ヨルダン川西岸地区のマサーフェル・ヤッタで生まれ育ったパレスチナ人の青年バーセルは、イスラエル軍の占領が進み、村人たちの家々が壊されていく故郷の様子を幼い頃からカメラに記録し、世界に発信していた。そんな彼のもとにイスラエル人ジャーナリスト、ユヴァルが訪れる。非人道的で暴力的な自国政府の行いに心を痛めていた彼は、バーセルの活動に協力しようと、危険を冒してこの村にやってきたのだった。同じ想いで行動を共にし、少しずつ互いの境遇や気持ちを語り合ううちに、同じ年齢である2人の間には思いがけず友情が芽生えていく。しかしその間にも、軍の破壊行為は過激さを増し、彼らがカメラに収める映像にも、徐々に痛ましい犠牲者の姿が増えていくのだった。
映画『ノー・アザー・ランド 故郷は他にない』は、ヨルダン川西岸のパレスチナ人居住地区「マサーフェル・ヤッタ」の住民たちが力を合わせ20年以上占領に抗い続けてきた歴史に触れつつ、イスラエル軍がパレスチナ人に対して長年行ってきた占領政策の本質と実態に迫っていくドキュメンタリー。

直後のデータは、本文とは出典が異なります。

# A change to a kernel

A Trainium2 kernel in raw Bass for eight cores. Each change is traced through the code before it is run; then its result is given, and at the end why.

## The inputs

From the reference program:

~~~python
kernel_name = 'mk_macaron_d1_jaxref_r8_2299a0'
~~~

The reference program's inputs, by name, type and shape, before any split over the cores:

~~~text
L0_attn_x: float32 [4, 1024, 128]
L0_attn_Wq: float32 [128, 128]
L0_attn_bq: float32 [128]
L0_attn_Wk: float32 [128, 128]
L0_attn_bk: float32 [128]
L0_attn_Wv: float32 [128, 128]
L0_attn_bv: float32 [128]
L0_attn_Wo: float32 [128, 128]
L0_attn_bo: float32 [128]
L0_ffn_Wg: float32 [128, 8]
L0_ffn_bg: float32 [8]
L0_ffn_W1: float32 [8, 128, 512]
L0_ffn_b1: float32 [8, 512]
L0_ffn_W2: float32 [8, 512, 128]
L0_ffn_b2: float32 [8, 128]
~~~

「マサーフェル・ヤッタ」の現状をカメラに収め世界に発信することで、占領を終結させ故郷の村を守ろうとするパレスチナ人の青年バーセル・アドラーと、彼に協力するイスラエル人青年ユヴァル・アブラハームの2人による決死の活動を、2023年10月までの4年間に渡り記録し映像に収めている。作中では不条理な占領行為を間近に映像化。また、バーセルとユヴァルが、パレスチナ人とイスラエル人という立場を越えて対話を重ね理解し合う様子や、故郷の自由を願って立ち向かい続ける人々の姿も記録されている。
監督は、パレスチナとイスラエルの若き映像作家兼活動家である4人。バーセル・アドラー、ユヴァル・アブラハーム、ハムダーン・バラール、ラヘル・ショールが共同で監督を務めている。